Some 400 feet north-north-east of the east end of Coldingham Loch is an enclosure (fig. 46 [BWD 13/1]) occupying the summit of a rocky knoll, very steep and rugged on the north side. It is sub-oval inform, with a single rampart along the edge of the rocks on the north, and a triple rampart, with a ditch between the middle and outer ramparts, on the remainder of the periphery. The entrance is from the south-east, and passes between a number of circular foundations the internal diameter of which varies from 16 to 18 feet. The secondary character of some of these foundations is indicated by the fact that they are actually placed upon the line of the ramparts as well as between them, the two outer ramparts on the east being much interrupted thereby. Two or three circular foundations are also visible in the interior. At the south-west the bottom of the ditch is 9 feet below the crest of the middle rampart and 3 feet below that of the outer one, while the inner rampart is only about 2 feet high. From crest to crest the defences at the south-west measure 56 feet across. The dimensions of the interior are 170 by 125 feet. The ramparts are of earth and stone.

See Antiquities, xxix. p. 173 (plan).

RCAHMS 1915, visited 18th August 1908.

OS Map: Ber., v. NE. and vi. NW.

Field Visit (5 August 1950)

This site was included within the RCAHMS Marginal Land Survey (1950-1962), an unpublished rescue project. Site descriptions, organised by county, are available to view online - see the searchable PDF in 'Digital Items'. These vary from short notes, to lengthy and full descriptions.
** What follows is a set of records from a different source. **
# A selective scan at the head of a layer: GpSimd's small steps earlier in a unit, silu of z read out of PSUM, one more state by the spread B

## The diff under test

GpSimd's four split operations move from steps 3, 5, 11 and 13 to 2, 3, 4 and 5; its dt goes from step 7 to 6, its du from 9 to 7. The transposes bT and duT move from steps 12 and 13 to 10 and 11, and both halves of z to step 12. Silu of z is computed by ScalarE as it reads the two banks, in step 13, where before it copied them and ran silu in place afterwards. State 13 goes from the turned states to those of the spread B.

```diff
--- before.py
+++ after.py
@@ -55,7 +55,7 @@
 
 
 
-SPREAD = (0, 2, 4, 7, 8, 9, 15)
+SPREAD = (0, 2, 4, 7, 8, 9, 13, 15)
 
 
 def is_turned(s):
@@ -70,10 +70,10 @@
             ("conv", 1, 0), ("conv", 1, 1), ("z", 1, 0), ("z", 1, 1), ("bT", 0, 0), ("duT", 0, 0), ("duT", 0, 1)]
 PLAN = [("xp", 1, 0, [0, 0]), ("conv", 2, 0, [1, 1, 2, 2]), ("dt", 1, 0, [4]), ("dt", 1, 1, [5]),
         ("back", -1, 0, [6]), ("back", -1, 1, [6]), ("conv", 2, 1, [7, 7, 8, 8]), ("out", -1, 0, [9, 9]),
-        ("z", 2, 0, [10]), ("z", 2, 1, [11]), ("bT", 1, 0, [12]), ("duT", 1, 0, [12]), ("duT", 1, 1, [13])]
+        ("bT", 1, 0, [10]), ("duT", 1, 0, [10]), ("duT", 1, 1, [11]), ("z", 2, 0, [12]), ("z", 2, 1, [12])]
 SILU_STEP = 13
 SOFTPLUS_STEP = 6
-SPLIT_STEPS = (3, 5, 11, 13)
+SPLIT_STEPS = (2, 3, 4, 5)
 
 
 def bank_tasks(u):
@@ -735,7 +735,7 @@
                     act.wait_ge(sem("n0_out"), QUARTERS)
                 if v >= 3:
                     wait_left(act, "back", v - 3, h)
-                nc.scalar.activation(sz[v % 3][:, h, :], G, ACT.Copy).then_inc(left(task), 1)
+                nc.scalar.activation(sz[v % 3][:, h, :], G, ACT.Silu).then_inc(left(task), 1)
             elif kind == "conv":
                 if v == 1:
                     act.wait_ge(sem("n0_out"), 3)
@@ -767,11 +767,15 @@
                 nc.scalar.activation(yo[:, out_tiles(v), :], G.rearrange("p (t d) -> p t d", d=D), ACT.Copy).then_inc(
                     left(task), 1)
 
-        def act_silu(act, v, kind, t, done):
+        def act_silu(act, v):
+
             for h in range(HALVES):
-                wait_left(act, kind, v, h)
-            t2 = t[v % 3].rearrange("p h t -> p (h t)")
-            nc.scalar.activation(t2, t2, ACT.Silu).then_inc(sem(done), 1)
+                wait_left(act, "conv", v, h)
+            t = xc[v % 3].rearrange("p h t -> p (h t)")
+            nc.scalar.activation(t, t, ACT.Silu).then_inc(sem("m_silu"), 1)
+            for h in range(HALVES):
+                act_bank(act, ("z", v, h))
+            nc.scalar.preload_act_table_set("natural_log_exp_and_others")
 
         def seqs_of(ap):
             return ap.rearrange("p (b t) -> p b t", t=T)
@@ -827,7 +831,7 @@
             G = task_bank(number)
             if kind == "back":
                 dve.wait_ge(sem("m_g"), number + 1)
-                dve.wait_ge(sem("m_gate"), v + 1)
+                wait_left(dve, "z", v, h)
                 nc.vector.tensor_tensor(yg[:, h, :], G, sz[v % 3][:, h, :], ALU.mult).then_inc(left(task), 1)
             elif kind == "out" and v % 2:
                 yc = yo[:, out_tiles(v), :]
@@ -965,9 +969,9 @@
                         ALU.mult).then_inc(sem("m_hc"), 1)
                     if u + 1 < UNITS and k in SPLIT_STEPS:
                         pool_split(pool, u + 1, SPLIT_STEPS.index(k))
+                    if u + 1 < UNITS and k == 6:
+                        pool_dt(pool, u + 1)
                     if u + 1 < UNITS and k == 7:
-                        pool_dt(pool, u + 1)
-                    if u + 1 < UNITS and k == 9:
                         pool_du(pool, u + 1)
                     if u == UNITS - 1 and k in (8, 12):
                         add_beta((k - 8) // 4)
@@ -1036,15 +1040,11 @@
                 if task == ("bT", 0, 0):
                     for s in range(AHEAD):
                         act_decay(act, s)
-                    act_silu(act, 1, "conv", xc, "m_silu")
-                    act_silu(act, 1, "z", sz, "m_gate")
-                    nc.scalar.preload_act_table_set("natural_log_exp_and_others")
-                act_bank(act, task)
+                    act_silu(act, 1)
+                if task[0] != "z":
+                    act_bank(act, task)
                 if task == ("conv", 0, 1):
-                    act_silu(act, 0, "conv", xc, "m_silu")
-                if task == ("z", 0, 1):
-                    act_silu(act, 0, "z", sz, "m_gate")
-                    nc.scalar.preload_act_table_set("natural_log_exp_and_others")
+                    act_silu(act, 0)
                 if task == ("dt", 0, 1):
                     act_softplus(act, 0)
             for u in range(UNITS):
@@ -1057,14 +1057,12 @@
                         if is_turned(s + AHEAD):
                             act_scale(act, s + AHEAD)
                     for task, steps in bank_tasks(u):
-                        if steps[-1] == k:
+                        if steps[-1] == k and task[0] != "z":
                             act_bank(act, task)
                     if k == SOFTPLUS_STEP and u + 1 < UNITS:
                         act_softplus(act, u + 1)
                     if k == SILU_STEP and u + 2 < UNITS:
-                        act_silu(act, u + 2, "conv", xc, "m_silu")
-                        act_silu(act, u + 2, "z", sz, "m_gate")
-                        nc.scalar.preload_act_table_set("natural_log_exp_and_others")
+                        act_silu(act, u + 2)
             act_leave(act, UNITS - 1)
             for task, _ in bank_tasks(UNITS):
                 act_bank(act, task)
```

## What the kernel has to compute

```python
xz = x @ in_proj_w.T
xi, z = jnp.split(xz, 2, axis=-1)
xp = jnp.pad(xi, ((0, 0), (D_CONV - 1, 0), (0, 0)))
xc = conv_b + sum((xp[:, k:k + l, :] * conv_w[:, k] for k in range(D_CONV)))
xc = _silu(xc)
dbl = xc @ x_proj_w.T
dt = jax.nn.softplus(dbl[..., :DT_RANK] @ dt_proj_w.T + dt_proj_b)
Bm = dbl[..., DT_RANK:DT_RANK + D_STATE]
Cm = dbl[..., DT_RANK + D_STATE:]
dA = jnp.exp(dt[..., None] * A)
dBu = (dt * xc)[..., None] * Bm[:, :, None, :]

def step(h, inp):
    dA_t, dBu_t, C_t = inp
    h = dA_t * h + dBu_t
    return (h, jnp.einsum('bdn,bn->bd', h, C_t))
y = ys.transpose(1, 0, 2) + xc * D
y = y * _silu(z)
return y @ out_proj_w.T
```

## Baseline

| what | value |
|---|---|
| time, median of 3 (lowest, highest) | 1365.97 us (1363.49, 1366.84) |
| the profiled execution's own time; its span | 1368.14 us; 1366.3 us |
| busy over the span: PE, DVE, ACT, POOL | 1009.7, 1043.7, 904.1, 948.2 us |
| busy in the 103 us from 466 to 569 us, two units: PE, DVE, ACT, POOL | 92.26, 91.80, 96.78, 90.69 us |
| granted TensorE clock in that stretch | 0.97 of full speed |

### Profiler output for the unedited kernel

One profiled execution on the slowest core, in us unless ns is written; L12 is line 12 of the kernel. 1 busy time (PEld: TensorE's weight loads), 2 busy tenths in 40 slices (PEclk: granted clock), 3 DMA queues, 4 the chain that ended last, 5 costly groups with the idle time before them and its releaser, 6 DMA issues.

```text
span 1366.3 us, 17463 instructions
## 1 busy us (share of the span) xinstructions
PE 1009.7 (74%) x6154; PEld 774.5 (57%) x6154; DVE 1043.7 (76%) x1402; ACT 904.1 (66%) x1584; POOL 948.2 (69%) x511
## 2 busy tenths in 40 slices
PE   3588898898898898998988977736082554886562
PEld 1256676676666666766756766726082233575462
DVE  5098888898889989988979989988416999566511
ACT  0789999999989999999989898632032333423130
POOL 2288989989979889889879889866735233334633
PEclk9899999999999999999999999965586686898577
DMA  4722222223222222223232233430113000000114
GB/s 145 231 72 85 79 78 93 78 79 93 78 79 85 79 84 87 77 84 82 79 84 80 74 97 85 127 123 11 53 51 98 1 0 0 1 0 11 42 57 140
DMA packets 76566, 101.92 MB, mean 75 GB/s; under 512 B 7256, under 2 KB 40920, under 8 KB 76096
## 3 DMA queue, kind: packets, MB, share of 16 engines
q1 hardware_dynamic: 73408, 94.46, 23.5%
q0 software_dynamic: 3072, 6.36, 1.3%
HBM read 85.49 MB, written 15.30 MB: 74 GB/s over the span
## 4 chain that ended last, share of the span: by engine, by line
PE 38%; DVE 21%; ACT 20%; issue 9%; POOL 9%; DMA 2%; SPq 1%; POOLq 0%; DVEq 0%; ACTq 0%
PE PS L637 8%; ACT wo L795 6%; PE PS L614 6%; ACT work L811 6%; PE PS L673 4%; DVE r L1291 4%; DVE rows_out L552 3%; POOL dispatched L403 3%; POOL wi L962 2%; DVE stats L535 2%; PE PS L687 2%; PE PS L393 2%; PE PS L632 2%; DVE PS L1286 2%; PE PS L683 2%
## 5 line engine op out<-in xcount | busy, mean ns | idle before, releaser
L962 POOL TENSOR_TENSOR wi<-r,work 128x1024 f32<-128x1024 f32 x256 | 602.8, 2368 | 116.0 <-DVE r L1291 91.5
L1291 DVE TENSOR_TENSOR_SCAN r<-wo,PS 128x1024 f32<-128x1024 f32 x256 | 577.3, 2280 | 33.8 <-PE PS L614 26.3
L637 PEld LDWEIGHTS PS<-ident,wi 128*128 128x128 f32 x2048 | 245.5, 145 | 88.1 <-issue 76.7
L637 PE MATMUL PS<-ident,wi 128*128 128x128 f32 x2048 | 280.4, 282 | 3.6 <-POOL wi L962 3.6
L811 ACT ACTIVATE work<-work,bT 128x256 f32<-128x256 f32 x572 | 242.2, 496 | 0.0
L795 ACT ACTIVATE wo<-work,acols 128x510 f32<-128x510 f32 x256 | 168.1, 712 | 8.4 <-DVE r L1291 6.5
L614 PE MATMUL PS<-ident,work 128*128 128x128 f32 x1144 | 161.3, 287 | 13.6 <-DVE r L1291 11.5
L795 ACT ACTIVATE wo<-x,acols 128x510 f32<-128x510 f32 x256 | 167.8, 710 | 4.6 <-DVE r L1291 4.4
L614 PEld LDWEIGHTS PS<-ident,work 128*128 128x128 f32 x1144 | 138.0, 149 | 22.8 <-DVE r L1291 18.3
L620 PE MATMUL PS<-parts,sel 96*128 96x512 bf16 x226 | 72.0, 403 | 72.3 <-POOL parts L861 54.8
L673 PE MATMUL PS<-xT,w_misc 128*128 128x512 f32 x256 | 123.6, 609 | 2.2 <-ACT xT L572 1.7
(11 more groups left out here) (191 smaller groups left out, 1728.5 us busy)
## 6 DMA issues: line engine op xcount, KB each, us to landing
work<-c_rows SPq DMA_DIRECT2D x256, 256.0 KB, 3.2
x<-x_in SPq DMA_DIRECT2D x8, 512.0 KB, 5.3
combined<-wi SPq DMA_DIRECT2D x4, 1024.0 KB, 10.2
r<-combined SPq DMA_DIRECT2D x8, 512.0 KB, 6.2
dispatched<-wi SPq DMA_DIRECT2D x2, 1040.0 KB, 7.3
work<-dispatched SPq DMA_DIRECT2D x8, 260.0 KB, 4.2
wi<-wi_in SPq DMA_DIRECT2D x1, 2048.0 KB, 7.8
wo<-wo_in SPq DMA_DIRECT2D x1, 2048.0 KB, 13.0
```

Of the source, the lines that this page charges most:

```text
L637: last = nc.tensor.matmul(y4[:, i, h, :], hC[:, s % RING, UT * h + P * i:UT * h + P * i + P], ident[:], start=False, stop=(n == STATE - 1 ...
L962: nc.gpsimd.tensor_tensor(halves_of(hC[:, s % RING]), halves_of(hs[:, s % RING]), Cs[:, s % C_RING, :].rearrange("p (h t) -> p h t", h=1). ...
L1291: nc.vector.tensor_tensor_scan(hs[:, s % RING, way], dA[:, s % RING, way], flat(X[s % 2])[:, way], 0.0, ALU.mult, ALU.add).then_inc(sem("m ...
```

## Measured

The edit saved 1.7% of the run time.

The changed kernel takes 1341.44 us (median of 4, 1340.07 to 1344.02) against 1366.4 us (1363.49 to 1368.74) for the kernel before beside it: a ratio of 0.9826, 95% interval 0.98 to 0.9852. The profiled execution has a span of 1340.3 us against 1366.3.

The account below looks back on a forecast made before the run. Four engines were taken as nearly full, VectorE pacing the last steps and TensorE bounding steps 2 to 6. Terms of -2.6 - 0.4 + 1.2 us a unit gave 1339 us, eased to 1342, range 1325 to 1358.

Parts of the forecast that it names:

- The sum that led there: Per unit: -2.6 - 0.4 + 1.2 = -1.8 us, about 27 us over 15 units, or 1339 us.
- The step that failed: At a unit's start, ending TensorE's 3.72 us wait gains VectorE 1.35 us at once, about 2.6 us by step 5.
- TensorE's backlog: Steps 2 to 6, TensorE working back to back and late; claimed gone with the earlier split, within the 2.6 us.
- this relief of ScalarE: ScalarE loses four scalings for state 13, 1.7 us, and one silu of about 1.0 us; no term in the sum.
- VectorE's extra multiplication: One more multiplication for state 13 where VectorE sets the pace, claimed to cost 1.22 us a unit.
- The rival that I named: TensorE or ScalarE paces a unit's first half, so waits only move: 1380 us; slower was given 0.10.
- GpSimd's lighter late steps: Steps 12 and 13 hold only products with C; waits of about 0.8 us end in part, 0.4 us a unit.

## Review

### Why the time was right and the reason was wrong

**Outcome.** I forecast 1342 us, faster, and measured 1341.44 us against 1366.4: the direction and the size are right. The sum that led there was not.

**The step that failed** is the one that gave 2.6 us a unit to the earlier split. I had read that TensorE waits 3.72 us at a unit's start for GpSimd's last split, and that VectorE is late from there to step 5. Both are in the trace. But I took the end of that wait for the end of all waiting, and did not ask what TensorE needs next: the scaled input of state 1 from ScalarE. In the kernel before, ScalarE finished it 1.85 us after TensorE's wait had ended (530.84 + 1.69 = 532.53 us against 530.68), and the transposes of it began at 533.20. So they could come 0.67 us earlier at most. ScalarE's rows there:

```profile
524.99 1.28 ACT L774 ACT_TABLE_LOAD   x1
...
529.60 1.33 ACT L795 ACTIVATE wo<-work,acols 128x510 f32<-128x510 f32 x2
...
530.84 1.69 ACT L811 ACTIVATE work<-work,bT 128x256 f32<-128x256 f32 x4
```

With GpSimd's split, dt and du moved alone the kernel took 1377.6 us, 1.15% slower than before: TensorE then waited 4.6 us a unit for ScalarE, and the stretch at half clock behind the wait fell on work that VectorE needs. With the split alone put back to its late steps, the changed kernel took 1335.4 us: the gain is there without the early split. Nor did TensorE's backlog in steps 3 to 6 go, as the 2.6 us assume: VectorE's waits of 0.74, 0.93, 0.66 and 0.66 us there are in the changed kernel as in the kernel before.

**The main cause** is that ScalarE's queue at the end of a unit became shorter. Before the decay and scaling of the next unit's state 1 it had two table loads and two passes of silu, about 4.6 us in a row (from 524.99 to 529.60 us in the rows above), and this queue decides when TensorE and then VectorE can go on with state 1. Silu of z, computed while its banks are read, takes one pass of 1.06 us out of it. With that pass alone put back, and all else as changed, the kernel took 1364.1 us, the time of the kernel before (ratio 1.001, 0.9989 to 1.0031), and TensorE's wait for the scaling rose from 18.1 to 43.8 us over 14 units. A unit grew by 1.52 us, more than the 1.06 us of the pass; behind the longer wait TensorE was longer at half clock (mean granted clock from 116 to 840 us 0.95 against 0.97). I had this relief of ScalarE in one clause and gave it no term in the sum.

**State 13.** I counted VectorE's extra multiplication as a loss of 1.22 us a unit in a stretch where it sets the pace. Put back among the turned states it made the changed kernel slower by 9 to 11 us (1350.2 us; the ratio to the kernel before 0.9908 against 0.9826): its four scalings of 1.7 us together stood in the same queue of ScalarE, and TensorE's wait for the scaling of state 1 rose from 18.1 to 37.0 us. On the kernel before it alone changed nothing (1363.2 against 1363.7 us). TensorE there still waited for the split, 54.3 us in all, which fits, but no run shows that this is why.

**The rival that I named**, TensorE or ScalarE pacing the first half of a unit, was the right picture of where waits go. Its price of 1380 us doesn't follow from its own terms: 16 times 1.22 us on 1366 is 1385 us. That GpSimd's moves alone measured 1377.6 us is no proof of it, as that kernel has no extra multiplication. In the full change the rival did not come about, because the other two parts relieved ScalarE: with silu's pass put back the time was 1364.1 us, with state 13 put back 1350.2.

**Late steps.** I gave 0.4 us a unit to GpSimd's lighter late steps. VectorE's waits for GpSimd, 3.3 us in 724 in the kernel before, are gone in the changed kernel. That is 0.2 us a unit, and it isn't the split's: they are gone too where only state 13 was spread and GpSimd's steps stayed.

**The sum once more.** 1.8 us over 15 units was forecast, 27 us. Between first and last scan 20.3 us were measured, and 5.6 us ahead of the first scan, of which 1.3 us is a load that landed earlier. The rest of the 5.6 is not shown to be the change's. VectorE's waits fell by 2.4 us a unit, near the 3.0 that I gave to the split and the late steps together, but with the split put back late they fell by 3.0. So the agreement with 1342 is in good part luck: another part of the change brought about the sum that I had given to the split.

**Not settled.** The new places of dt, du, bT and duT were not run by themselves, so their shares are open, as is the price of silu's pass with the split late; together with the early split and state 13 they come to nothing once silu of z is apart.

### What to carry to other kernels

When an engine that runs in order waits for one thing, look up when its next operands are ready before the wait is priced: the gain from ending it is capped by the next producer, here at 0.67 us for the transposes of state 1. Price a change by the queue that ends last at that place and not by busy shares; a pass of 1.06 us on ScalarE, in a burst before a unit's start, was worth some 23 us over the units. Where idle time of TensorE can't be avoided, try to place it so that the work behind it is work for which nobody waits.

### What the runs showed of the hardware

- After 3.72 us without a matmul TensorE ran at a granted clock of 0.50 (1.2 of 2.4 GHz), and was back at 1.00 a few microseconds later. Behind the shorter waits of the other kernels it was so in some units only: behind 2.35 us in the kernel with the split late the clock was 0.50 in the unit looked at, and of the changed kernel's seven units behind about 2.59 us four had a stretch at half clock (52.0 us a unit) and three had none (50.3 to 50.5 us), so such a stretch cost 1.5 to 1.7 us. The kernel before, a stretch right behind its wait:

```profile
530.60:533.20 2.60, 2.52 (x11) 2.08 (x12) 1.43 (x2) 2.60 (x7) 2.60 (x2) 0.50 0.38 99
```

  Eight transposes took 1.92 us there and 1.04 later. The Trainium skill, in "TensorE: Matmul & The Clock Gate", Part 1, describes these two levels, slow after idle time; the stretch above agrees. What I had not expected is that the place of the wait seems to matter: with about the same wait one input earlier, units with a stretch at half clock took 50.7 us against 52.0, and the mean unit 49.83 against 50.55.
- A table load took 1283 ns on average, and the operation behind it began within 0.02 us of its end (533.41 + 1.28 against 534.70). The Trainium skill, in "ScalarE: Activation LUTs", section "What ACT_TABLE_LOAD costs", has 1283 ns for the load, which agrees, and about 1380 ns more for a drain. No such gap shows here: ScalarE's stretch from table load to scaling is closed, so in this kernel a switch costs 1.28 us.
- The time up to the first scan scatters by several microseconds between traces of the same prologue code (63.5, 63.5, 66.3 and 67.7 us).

Contemporary plane-table surveys and inked drawings, where available, can be viewed online in most cases - see 'Digital Images'. The original typecripts, notebooks and drawings can also be viewed in the RCAHMS search room.

Information from RCAHMS (GFG) 19 July 2013.

Note (11 February 2016 - 30 May 2016)

This fort is situated on a rocky hillock overlooking the E tip of Coldingham Loch. The defences comprise two elements, namely an inner wall, which forms a complete circuit, and an outer pair of ramparts with a medial ditch backing onto the rugged NW flank of the hillock, and though the sequence cannot be demonstrated stratigraphically, it is likely that the inner enclosure has been inserted into an earlier fort. The inner rampart of the latter follows the shoulder of the hillock, forming a scarp that falls away up to 2.5m into the bottom of the ditch, and encloses a D-shaped area measuring 65m from ENE to WSW parallel to the chord on the NW by about 50m transversely (0.28ha). On the W, where the counterscarp rampart is also best preserved, the NW end of the ditch has not been cut through the rock outcrops, but the entrance was more probably on the SE. Here the ramparts appear to return and unite around the terminals of the ditch, though this feature is possibly the result of later demolition to create access into the later settlement overlying the ramparts and there is another possible gap on the S. The wall of the inner enclosure, reduced to a bank of rubble between 3.1m and 6.5 m in thickness and up to 0.7m in height, encloses an area measuring 49m from ENE to WSW by 36m transversely (0.15ha),and it too was probably entered from the SE, though this side has been mutilated by an overlying settlement of stone-founded round-houses. Although no stratigraphic sequence can be observed between the inner enclosure and the ramparts of the fort, the inner wall is not only set well back from the shoulder of the hillock, but the space between it and the inner rampart of the outer defences varies from about 6m on the SW to 12m on the SE, features that strongly suggest they were not conceived as a single scheme. The later settlement comprises at least six stone-founded round-houses, the largest some 6.9m in diameter, which have mainly been inserted into the space between the inner enclosure and the outer ramparts and evidently overly both; a platform and four other scoops dug into the rubble of the ramparts on the SE are possibly other structures but may be no more than small quarry pits.

Information from An Atlas of Hillforts of Great Britain and Ireland – 30 May 2016. Atlas of Hillforts SC4096

Sbc Note

Visibility: This is an upstanding earthwork or monument.